Она вспомнила последнюю, особенно удачную с музыкальной точки зрения, среду, проведенную здесь. Сначала Антонин Дворжак сыграл на рояле свое собственное произведение, названное им «Трагической увертюрой». Его щедро вознаградили похвалами, возгласами «браво» и аплодисментами, и лишь по собственной вине он не насладился успехом, испортив все своей непостижимой, чудаческой обидчивостью. Во время чествования он хмурился, а когда пришедший в восторг Борн сердечно обнял композитора и сказал, что, по его мнению, это замечательное произведение не должно оставаться только увертюрой, маэстро следовало бы написать ее продолжение — большую чешскую оперу, вроде тех, какие пишет Сметана,[50] — Дворжак, побагровев, злобно огрызнулся на хозяина дома, чтобы он, мол, не совался в дела, в которых ничего не смыслит, и ушел в ярости. К счастью, прежде чем захлопнуть дверь, он смягчил свою резкую вспышку, попросив Гану приберечь для него в кладовой два куска вон того торта с заварным кремом, и показал этим, что уходит не навсегда; поэтому настроение растерявшихся было гостей вскоре улучшилось. А когда юная Шенфельд сыграла на арфе парафраз на ноктюрн Шопена, все до одного прослезились; слезы умиления не высыхали и когда в заключение два сопрано — Гана с молодой пани Смоликовой — и Бетуша исполнявшая альтовую партию, с большим чувством спели величественный мотет Мендельсона «Herr, erhöre uns» — «Господи, услышь нас».

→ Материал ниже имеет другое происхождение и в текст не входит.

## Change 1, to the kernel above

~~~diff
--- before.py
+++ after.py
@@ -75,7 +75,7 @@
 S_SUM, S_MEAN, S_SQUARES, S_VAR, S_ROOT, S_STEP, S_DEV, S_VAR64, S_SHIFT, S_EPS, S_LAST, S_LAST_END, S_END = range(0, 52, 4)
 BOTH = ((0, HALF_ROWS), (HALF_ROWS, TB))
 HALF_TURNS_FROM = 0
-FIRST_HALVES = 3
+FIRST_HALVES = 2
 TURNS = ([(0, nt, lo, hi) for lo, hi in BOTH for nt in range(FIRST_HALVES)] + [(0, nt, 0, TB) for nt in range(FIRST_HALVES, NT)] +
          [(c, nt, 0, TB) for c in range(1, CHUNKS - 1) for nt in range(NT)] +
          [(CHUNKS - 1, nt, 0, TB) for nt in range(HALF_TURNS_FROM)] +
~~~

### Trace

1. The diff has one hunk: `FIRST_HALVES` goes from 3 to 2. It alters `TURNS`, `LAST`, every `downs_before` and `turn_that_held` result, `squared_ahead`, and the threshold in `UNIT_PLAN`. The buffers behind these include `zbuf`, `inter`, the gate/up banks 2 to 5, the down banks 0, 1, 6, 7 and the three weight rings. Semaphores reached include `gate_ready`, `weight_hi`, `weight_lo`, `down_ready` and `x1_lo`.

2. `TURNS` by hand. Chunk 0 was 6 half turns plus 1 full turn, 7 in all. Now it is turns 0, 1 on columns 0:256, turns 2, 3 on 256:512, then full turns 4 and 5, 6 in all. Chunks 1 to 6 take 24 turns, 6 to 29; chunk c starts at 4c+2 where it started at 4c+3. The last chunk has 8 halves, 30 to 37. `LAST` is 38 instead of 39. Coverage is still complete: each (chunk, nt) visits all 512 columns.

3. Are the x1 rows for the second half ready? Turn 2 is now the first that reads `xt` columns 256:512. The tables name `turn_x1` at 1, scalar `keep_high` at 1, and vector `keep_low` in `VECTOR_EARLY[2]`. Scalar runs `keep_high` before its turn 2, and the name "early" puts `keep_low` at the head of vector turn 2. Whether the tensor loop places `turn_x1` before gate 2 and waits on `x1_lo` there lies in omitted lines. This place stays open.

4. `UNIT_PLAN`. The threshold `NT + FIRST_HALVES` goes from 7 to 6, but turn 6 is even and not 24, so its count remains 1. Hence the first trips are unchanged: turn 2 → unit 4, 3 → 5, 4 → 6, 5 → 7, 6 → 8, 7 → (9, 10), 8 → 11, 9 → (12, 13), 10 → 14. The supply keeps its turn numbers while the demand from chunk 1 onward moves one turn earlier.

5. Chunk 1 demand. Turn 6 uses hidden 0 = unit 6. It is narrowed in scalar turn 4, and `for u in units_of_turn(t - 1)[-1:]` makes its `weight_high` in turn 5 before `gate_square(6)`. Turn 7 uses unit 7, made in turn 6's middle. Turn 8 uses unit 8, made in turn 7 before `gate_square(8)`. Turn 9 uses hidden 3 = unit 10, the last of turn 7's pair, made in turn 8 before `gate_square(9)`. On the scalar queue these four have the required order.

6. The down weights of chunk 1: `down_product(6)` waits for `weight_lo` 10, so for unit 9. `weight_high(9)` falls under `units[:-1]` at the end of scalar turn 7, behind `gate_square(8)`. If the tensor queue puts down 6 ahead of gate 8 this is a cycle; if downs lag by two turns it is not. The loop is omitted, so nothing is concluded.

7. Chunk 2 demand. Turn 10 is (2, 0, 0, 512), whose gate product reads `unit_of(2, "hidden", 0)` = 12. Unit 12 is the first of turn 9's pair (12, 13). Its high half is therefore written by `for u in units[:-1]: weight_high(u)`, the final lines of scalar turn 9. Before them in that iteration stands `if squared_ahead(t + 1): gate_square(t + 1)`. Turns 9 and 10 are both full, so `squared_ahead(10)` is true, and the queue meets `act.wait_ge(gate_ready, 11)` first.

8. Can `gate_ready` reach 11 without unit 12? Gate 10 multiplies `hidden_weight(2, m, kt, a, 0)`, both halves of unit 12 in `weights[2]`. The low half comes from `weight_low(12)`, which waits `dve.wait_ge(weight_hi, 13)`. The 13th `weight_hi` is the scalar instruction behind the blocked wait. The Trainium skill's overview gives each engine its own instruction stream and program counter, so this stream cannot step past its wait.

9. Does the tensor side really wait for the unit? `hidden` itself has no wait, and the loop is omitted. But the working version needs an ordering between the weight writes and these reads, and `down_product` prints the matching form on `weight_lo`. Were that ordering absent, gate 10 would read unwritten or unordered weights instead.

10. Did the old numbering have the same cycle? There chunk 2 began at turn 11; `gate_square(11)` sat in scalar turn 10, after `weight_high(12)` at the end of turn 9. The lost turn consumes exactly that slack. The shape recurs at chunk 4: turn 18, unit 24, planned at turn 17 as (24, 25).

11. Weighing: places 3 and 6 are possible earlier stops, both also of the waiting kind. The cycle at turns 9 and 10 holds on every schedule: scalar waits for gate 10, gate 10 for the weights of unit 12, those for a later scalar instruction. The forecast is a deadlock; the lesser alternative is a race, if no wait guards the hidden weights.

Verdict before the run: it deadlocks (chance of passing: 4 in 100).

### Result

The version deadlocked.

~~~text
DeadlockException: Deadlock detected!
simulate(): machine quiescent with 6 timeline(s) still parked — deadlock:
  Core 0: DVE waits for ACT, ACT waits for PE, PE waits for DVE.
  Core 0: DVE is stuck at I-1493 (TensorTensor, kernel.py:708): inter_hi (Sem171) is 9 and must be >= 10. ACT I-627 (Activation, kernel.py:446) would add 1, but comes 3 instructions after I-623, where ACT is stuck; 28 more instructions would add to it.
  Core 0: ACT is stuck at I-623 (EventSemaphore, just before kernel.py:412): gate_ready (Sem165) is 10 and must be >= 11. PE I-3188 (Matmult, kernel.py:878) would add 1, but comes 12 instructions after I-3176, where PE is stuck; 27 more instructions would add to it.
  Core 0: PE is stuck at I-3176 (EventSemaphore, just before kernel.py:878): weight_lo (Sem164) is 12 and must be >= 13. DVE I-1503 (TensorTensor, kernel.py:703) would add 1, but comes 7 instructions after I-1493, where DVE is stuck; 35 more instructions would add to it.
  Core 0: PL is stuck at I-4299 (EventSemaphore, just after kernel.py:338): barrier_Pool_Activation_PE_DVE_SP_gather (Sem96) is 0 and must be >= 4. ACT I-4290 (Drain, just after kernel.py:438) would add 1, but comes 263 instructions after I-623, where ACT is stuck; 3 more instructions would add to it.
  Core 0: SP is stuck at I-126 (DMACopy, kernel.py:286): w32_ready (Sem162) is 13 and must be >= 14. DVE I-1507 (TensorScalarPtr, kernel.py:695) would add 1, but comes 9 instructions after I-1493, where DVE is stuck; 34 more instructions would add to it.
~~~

Между тем как в салоне, благоухавшем великолепными парижскими духами «Императорские фиалки», которые Борн в это время широко рекламировал, звучали музыка и аплодисменты, Бетушу не покидала легкая взволнованность, трепетное смятение, ибо она все время чувствовала устремленный на нее взгляд грустных глаз бледного, серьезного человека с сильной проседью на висках и густыми, черными как смоль усами, которого видела у Борна впервые. Фамилия его Гафнер, работал он, по словам Ганы, репортером в газете «Народни листы» и когда-то по политико-патриотическим причинам томился в тюрьме вместе с Борном; вот Борн и пригласил его, так сказать, по старому знакомству.